This inflation in the currency of reservations was accompanied by a fundamental obfuscation. Is reservation an anti-discrimination instrument? Is it an instrument for creating a middle class? For expanding opportunity? Or are we committed simply to mirror theory of representation? Each of these objectives rests on a different justification and requires different instruments. One of the most appalling consequences of current reservation policy is that it misidentifies the barriers to entry in higher education. It is a cliché, but one that bears repeating, that inequality in educational opportunities is not corrected by reservation: that requires a whole range of other instruments like better schooling. For instance, there is some evidence that, if we consider economic criteria, caste has negligible effect on your probability of being able to access higher education. Indeed we can say something stronger: even with reservation and low fees, lack of income remains a formidable barrier in accessing higher education. If this is the case, then economic empowerment through vastly more ambitious scholarship schemes than currently exist is going to do more for access than reservations.

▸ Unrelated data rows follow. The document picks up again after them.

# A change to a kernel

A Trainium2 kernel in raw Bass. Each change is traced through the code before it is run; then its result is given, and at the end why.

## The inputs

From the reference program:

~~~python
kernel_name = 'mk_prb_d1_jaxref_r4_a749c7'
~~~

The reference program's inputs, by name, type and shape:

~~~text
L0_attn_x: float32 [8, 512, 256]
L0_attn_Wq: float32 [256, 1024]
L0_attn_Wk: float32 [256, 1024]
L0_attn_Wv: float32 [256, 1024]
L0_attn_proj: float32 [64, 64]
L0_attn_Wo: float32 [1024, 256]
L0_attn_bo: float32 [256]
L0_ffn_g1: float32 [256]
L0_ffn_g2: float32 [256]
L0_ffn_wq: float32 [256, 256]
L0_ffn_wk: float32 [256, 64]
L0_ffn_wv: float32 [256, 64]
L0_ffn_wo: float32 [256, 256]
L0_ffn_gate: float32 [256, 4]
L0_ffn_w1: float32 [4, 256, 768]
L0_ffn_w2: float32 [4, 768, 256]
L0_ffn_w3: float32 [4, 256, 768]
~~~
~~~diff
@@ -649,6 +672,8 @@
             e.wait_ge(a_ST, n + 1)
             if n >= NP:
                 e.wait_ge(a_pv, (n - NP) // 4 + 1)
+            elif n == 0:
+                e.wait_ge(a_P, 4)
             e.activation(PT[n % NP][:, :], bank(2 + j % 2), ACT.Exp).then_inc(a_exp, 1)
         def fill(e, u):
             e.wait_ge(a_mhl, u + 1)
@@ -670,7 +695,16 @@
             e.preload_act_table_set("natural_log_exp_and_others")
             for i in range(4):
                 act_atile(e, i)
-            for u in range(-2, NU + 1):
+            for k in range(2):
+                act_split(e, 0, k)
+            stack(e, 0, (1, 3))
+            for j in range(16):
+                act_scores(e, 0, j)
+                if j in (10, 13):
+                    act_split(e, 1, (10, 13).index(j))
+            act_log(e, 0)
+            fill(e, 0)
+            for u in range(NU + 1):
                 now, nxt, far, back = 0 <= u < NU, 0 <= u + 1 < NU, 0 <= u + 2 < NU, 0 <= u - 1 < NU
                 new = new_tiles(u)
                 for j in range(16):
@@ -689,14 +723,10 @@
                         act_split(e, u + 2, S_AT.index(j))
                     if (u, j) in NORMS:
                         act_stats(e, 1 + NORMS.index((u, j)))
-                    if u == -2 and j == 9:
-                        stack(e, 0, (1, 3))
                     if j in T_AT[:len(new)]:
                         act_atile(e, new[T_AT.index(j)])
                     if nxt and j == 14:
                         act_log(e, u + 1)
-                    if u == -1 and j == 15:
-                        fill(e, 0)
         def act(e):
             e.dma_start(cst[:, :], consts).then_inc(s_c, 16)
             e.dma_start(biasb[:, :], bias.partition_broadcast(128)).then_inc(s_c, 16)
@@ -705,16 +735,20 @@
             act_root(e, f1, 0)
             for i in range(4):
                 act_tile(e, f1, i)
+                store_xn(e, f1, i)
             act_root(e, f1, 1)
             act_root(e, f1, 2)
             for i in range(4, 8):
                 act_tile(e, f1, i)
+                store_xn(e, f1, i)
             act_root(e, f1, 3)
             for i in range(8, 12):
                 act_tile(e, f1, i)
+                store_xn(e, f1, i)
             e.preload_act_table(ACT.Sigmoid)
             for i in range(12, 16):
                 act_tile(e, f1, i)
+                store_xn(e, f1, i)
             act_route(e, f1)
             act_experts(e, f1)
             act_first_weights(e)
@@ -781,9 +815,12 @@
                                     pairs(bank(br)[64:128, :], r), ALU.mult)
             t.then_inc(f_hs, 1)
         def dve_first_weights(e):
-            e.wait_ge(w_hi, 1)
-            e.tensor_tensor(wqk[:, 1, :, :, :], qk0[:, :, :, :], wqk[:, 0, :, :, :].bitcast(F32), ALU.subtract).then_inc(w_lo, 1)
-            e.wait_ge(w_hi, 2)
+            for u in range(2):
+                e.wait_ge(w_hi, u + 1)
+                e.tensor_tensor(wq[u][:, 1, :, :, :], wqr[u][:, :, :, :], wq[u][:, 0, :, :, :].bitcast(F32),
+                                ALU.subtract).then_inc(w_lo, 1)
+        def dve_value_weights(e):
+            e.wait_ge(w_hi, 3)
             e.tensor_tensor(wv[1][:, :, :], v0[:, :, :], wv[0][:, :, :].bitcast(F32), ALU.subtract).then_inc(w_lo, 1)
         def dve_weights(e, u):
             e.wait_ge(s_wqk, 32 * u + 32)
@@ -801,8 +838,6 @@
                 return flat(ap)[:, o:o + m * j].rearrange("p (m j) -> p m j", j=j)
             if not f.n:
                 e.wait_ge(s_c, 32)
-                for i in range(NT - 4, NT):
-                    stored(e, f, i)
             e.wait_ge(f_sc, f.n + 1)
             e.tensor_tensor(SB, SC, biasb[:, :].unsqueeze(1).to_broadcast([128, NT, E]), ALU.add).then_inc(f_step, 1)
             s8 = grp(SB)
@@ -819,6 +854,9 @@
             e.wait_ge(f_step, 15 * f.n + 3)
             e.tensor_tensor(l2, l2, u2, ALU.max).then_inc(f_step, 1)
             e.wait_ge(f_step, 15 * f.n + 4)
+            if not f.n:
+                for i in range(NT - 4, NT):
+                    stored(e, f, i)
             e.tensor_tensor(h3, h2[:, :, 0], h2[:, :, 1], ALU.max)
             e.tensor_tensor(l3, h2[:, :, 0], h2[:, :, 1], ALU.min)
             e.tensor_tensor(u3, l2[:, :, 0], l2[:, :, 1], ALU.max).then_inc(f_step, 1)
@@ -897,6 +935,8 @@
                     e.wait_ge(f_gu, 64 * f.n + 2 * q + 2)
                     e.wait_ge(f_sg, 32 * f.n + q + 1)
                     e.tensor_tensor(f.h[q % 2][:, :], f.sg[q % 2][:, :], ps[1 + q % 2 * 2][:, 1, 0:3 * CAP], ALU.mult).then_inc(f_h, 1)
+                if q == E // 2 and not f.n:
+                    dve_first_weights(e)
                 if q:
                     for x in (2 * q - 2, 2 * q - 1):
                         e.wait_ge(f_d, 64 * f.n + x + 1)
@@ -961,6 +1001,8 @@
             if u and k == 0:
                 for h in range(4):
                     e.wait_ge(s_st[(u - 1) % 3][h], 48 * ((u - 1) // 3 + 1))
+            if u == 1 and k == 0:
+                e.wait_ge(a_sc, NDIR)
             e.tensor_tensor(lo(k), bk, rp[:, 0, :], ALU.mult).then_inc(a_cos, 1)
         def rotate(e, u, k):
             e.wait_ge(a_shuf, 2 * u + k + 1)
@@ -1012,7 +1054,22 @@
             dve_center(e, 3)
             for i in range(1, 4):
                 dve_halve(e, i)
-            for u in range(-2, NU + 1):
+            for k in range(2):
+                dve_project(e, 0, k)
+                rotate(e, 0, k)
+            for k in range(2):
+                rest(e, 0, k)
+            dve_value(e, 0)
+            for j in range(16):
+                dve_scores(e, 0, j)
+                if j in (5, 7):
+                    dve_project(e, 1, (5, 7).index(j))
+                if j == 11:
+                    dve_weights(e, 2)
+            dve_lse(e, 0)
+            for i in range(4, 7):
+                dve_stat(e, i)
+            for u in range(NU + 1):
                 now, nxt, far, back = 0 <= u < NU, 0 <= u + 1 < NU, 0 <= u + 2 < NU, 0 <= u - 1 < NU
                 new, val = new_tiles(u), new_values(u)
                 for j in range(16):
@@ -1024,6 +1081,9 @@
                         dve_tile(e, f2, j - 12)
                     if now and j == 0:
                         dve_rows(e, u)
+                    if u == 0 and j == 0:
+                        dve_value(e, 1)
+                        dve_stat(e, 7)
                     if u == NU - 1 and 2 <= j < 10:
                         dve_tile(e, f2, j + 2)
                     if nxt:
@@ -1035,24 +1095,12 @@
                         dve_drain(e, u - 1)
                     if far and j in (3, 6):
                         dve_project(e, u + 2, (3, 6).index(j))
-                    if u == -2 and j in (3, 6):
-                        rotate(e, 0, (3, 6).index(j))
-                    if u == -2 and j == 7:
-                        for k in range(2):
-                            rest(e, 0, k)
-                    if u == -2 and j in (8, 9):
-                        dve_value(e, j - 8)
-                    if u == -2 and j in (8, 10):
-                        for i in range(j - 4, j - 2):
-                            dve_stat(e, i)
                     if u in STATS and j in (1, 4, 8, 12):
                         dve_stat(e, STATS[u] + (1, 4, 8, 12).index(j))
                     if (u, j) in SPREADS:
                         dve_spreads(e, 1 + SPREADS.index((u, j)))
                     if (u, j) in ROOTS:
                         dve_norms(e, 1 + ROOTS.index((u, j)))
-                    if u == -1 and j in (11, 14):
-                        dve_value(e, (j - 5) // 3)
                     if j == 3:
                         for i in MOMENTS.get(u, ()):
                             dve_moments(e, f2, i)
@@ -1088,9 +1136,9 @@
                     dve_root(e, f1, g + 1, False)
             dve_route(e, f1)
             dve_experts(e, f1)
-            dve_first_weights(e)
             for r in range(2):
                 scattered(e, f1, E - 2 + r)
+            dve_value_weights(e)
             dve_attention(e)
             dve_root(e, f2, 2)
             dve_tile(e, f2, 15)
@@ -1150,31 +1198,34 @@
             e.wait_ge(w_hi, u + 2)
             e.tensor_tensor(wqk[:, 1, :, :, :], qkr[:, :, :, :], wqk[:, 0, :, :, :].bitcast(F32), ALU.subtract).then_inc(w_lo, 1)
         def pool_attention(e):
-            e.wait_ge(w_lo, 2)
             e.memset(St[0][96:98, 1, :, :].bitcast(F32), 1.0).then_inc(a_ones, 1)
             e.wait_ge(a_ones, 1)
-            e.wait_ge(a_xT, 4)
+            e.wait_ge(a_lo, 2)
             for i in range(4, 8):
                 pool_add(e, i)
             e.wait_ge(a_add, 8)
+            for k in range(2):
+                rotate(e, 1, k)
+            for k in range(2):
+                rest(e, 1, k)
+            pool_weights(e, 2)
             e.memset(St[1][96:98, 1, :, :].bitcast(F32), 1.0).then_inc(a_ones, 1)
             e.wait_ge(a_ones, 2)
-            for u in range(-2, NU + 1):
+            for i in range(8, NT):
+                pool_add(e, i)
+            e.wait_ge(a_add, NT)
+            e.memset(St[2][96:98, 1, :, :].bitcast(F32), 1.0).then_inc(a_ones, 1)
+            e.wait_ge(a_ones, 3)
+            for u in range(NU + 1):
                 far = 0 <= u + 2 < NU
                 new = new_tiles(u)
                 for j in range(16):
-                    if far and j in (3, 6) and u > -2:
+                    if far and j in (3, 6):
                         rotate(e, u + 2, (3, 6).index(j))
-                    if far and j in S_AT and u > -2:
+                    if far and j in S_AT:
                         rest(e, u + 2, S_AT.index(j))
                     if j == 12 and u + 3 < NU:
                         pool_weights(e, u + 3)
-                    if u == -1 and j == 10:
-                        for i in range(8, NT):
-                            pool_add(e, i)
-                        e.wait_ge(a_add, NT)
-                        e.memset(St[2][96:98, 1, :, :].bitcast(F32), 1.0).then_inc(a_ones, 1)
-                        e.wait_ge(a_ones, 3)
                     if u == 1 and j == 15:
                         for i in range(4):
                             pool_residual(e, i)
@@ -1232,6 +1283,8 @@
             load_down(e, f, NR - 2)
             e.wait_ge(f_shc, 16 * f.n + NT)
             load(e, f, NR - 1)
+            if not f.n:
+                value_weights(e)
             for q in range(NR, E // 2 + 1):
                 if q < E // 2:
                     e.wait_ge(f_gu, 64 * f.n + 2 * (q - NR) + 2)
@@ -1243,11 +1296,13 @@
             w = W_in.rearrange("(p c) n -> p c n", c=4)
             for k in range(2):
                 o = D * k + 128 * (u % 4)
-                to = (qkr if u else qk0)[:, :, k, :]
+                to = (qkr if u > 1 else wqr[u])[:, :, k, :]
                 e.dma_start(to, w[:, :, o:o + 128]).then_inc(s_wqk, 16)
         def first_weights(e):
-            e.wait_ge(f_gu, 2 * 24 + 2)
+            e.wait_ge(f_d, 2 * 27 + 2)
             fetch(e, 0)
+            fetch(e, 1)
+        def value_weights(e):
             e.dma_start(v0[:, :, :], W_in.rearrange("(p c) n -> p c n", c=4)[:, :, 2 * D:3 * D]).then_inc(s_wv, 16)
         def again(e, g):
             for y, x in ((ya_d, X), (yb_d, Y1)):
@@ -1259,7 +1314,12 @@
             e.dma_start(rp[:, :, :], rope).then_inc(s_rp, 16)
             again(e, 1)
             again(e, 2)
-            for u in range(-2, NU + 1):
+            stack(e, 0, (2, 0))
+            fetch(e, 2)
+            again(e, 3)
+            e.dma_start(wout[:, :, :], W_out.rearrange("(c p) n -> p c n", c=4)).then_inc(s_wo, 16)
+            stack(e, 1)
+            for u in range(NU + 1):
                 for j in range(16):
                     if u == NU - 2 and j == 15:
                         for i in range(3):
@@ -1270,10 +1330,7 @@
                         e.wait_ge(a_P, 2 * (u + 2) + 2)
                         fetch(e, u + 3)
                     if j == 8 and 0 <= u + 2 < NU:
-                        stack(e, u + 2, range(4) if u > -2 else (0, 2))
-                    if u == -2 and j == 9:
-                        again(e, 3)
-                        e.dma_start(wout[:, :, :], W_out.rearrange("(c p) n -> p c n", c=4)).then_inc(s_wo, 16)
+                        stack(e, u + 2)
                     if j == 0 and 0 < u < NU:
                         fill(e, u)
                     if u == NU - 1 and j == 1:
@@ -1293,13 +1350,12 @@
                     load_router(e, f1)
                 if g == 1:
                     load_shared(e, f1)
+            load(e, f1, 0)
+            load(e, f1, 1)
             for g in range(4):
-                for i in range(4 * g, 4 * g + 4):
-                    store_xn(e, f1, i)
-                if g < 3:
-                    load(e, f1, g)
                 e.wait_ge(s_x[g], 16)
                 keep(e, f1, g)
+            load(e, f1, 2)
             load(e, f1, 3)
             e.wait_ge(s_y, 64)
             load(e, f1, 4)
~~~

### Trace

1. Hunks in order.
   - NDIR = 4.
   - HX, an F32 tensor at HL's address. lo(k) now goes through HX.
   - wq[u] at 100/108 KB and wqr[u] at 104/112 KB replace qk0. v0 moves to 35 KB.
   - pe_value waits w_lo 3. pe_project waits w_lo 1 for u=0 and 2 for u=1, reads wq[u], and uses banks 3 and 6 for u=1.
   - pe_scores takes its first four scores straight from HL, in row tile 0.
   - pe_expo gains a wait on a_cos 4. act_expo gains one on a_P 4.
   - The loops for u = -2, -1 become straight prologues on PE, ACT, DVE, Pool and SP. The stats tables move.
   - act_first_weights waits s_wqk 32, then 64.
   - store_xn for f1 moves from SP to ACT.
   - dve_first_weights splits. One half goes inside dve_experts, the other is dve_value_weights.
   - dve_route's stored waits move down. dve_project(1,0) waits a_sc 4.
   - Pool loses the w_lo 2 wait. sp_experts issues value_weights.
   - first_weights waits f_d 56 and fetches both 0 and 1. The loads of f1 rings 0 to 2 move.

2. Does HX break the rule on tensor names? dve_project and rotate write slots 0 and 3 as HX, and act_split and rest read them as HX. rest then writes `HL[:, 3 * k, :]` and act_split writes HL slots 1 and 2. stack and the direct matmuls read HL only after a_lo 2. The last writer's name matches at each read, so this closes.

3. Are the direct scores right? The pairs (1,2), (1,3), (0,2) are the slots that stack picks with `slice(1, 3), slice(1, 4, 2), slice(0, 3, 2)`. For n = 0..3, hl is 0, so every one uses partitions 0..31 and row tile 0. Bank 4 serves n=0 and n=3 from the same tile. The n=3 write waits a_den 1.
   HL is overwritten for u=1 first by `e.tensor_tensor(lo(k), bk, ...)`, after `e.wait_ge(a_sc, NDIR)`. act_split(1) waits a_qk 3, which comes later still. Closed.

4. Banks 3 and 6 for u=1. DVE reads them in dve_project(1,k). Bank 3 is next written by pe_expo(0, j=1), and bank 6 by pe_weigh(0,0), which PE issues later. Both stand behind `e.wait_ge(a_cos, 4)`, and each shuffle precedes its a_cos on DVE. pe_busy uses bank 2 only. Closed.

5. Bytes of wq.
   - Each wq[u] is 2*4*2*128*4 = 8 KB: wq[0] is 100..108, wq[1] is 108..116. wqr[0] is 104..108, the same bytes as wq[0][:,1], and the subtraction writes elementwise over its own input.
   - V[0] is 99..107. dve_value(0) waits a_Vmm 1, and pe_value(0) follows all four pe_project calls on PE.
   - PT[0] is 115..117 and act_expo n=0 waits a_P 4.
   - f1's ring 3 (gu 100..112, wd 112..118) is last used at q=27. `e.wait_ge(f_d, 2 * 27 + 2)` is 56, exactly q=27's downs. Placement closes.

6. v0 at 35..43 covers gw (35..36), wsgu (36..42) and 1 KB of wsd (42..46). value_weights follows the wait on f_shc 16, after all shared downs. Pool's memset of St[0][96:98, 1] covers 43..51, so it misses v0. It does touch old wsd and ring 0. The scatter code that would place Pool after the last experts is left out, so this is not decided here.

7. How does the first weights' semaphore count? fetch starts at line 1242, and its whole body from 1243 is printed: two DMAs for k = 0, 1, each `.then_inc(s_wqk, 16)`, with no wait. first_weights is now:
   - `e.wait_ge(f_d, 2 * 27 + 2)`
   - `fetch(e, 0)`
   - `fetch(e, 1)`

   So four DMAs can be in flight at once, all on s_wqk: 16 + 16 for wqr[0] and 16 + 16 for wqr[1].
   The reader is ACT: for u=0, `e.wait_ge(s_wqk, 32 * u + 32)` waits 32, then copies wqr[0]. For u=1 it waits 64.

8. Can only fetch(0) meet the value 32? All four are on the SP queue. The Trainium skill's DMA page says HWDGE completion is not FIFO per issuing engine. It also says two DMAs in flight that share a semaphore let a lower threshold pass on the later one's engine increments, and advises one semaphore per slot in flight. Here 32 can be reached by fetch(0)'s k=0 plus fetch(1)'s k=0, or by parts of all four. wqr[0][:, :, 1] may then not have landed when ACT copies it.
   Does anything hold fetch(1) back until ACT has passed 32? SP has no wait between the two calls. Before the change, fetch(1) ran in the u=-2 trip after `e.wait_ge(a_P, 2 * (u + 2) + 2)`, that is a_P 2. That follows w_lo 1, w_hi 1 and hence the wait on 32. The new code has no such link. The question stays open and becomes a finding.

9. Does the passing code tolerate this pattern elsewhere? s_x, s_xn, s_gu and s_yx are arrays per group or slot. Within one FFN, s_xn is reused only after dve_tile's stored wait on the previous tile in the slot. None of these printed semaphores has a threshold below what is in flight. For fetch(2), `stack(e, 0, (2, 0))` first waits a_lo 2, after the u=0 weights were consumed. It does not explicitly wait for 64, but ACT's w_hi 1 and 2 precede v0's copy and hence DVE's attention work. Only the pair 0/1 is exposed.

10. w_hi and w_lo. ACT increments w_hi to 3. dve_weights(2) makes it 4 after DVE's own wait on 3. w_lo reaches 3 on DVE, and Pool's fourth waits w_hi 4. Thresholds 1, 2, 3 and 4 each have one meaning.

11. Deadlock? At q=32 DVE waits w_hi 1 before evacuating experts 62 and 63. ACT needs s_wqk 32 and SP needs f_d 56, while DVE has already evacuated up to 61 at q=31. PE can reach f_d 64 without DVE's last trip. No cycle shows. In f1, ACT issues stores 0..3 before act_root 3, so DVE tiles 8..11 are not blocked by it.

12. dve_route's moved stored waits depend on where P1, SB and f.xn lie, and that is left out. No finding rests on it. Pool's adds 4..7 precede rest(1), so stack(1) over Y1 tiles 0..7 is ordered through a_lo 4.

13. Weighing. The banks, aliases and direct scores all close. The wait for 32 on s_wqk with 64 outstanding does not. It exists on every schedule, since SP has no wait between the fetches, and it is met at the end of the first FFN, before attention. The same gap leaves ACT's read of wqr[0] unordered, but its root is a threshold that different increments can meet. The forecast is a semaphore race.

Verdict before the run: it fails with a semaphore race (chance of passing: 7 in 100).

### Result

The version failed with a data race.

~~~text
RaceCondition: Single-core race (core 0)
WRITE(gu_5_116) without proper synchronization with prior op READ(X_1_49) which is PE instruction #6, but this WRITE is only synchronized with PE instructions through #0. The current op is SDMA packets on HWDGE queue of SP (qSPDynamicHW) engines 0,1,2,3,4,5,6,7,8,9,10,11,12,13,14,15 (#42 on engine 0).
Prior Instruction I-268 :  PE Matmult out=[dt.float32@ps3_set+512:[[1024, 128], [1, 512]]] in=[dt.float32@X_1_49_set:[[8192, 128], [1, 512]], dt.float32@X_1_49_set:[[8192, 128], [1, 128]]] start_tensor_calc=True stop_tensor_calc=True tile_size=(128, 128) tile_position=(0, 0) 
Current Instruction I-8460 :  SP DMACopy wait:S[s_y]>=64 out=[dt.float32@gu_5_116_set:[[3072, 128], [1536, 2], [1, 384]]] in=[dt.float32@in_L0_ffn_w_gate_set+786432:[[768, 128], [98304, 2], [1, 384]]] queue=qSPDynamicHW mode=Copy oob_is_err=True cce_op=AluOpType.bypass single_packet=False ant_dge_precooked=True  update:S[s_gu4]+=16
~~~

Reservations, in their current form, are a cover for not demanding and doing things that will be the sources of effective empowerment. It is an astonishing reflection on the state of our democracy that not one politician, from any caste, is willing to say, “Junk this illusion creating opiate. Ask more solid means of empowerment.” The political response to reservation is corrosive, not just because it has the potential of creating a constitutional crisis, but because it is dangerous for democracies to continually peddle the politics of illusion.
... contd.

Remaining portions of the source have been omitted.